2.5- El artículo 270 RTyP tipifica como una infracción sancionable con la pena de suspensión de siete días a diez meses la conducta del árbitro que “e) No haga constar en su informe sin causa justificada, los nombres completos y apellidos, como así también el número de documento de identidad, de todo jugador que haya sido amonestado o expulsado del campo de juego, o que sin llegar a ser expulsado del campo de juego, fuera imputado de cualquier infracción, antes o después del partido”.

La norma transcripta demuestra que si existe una conducta reprochable merecedora de sanción no ha sido desarrollada por el Club Atlético San Lorenzo de Almagro o el jugador Julio Buffarini; eventualmente es imputable al árbitro del partido disputado contra Racing Club.

Aún más, del precepto surge implícito que la verificación de tal conducta no tiene consecuencia alguna para el jugador cuya amonestación no haya sido consignada por el árbitro del partido.

Esta previsión reglamentaria refuerza los argumentos para fundar, no solo desde el punto de vista formal, el rechazo de la presentación y/o validar cualquier actuación de oficio del Tribunal de Disciplina.

Como señalamos precedentemente, a la inobservancia de los principios de legalidad y culpabilidad se suman la afectación del debido proceso y de personalidad de las penas.

Sin perjuicio de lo expuesto, por las mismas razones de hidalguía deportiva que destacamos, no debe interpretarse el fundamento aquí expresado como una petición de sanción hacia el árbitro Pitana.

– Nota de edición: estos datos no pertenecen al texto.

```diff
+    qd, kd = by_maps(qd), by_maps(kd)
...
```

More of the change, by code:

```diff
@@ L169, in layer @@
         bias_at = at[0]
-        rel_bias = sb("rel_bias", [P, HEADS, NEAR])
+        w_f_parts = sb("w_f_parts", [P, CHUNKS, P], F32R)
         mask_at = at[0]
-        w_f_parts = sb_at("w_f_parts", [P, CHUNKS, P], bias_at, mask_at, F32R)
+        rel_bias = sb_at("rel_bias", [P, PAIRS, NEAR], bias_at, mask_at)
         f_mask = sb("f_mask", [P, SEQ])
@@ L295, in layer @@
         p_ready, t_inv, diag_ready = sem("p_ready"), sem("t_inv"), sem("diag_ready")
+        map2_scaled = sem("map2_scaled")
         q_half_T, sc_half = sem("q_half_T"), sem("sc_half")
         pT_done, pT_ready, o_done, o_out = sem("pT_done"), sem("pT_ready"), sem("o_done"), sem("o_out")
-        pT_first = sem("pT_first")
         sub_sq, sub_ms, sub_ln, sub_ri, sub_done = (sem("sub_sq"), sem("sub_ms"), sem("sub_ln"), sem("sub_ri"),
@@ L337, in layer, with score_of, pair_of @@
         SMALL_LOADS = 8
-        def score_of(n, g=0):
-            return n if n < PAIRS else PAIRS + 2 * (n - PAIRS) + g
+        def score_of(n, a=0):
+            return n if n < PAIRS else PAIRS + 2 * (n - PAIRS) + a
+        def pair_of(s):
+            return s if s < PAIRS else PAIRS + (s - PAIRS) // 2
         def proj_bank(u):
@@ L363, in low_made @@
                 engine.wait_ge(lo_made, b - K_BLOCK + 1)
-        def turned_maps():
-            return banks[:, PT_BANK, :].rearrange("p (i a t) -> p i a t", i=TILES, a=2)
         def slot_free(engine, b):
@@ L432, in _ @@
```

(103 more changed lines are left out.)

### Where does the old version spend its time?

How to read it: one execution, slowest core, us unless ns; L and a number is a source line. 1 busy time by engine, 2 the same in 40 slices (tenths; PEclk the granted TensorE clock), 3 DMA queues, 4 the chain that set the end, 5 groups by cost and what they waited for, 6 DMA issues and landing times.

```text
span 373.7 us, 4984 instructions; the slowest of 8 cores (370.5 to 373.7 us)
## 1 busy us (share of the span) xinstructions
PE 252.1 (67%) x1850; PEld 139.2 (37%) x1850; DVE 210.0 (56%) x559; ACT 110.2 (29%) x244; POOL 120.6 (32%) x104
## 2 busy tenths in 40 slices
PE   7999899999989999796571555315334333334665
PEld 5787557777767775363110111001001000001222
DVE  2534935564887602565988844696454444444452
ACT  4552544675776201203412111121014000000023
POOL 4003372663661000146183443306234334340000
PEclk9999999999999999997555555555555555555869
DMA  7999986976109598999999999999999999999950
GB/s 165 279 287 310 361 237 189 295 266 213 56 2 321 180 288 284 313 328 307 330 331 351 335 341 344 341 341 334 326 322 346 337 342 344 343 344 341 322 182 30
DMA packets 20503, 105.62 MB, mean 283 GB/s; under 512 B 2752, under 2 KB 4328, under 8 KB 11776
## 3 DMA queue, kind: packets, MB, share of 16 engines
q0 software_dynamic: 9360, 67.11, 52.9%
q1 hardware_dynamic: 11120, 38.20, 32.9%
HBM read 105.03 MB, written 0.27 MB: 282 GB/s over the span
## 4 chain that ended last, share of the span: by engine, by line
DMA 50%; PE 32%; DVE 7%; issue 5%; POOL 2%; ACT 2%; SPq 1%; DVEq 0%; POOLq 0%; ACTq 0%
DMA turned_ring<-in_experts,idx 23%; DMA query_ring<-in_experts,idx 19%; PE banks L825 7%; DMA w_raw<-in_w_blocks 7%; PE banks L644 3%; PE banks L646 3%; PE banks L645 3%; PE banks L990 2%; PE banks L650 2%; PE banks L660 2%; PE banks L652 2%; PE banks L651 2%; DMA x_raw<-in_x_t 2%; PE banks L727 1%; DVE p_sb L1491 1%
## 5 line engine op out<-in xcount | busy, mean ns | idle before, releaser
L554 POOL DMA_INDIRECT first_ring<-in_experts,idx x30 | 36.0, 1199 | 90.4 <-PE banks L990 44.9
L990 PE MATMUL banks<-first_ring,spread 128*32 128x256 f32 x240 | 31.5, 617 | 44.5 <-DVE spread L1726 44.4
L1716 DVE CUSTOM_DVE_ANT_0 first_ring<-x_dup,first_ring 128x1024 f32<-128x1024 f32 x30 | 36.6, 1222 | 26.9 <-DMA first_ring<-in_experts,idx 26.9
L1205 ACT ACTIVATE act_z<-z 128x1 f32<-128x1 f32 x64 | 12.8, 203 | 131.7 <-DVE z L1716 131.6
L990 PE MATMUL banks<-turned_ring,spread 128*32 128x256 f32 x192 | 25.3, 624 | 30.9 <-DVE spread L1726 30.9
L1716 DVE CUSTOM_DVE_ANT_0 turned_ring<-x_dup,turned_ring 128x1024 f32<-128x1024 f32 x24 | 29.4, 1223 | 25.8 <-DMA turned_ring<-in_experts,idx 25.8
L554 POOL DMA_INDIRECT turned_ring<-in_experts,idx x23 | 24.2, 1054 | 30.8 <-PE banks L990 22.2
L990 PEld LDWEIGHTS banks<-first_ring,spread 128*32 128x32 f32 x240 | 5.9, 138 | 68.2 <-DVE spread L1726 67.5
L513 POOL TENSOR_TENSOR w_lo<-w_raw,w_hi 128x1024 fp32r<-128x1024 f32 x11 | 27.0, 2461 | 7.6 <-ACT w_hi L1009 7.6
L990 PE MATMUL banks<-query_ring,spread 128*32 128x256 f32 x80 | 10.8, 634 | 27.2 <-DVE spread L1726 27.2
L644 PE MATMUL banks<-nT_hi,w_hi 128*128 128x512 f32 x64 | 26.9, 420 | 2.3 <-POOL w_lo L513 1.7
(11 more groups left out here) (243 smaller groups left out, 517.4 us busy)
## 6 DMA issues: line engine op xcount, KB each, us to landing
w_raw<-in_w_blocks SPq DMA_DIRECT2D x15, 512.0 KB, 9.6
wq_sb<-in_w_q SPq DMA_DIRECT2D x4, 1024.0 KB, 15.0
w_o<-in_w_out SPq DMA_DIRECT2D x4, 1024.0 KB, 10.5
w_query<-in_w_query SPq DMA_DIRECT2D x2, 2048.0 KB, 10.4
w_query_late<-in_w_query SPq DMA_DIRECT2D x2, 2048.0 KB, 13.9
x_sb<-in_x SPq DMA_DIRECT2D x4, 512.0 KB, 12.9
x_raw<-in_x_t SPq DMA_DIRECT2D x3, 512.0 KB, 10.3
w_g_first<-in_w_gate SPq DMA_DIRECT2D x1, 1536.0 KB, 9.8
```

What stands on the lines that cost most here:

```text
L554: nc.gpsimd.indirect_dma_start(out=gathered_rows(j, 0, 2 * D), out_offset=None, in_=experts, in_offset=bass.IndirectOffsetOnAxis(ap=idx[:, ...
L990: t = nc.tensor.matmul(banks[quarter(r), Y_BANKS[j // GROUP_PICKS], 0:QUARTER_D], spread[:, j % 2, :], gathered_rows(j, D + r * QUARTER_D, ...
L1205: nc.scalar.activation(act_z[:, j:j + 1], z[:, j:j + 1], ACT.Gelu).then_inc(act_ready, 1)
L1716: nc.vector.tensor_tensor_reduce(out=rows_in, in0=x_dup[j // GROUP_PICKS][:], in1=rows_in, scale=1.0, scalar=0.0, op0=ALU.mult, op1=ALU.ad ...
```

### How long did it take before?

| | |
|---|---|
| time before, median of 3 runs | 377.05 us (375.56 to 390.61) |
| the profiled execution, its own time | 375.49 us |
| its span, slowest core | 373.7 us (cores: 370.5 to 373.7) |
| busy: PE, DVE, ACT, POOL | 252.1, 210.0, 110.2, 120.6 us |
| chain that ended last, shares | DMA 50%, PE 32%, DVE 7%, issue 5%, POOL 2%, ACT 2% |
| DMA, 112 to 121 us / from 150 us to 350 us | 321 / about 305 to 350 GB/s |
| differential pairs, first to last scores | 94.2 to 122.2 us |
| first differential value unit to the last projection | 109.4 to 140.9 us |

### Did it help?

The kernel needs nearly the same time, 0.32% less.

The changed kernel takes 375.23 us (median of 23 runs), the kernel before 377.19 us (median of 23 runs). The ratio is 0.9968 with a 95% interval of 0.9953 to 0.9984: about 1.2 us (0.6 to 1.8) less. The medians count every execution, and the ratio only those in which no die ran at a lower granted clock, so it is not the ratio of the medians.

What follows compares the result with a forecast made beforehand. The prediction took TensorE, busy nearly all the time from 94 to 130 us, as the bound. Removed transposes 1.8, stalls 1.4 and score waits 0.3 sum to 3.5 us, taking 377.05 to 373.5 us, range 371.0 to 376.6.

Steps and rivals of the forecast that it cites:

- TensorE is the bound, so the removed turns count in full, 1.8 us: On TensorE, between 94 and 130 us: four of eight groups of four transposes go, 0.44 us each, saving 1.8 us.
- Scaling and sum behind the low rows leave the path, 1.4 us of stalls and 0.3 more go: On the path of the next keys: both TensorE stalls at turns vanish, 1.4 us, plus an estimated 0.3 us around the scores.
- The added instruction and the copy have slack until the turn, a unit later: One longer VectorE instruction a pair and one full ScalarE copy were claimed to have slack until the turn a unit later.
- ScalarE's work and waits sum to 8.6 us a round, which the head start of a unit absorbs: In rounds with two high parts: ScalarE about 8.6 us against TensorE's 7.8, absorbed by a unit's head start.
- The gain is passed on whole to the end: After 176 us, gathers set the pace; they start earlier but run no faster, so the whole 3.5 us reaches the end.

Sencillamente un argumento sólido para repeler cualquier decisión perjudicial para nuestra institución.

2.6- Por su parte, el artículo 41 establece que “toda resolución o fallo del Tribunal de Disciplina Deportiva y del Tribunal de Apelaciones se hará conocer por medio del Boletín Oficial de la A.F.A. y tendrá fuerza ejecutiva desde la fecha que se publique” y el artículo 42 determina que “la Secretaría del Tribunal de Disciplina Deportiva, registrará las sanciones aplicadas por el Cuerpo, en la forma que este lo disponga”.

Nada de esto ha ocurrido. Por el contrario, en el boletín oficial emitido en la semana previa al último partido disputado contra Newell´s el pasado domingo 27, no se incluyó a Julio Buffarini entre los jugadores que contaban con 4 amonestaciones y se encontraban bajo riesgo de ser suspendidos en caso de ser nuevamente amonestados en la última fecha disputada.

No habiéndose registrado la amonestación y tampoco notificado la institución de la existencia de la misma, deben aplicarse las normas citadas y no computarse ésta a los efectos de una sanción.

2.7- Eventualmente, de pretender obviar las requisitos del artículo 1 del RTyP respecto de cualquier presentación que se efectúe, más allá que a nuestro entender no resulta aplicable, las circunstancias de público conocimiento respecto de la omisión al cumplimiento del reglamento por parte del árbitro del partido Racing-San Lorenzo, no autorizan al Tribunal de Disciplina de la A.F.A. a iniciar de oficio ninguna actuación al respecto.

La razón que inhibe al Tribunal es que no se dan los supuestos del artículo 5, ya que solo se justifica en caso de infracción al Reglamento, y la admisión del planteo o la corrección en perjuicio del Club San Lorenzo de Almagro de un error administrativo no imputable ni provocado por la institución significaría, además, la violación de las previsiones del artículo 39 que establece que en caso de duda debe optarse por lo que resulte más favorable a la parte acusada.

En otras palabras, la intervención de oficio para sancionar una infracción al Reglamento implicaría en sí misma una infracción al Reglamento no atribuible al Club Atlético San Lorenzo de Almagro.

Por lo tanto, tal proceder ilegítimo del Tribunal de Disciplina de la AFA carecería de toda validez, debiendo hacerse reserva de ejercer las acciones pertinentes.

Por todo lo expuesto, solicitamos que se consideren las razones aquí invocadas al momento de ejercer ante la Asociación del Fútbol Argentino el derecho de defensa de los intereses de nuestra institución.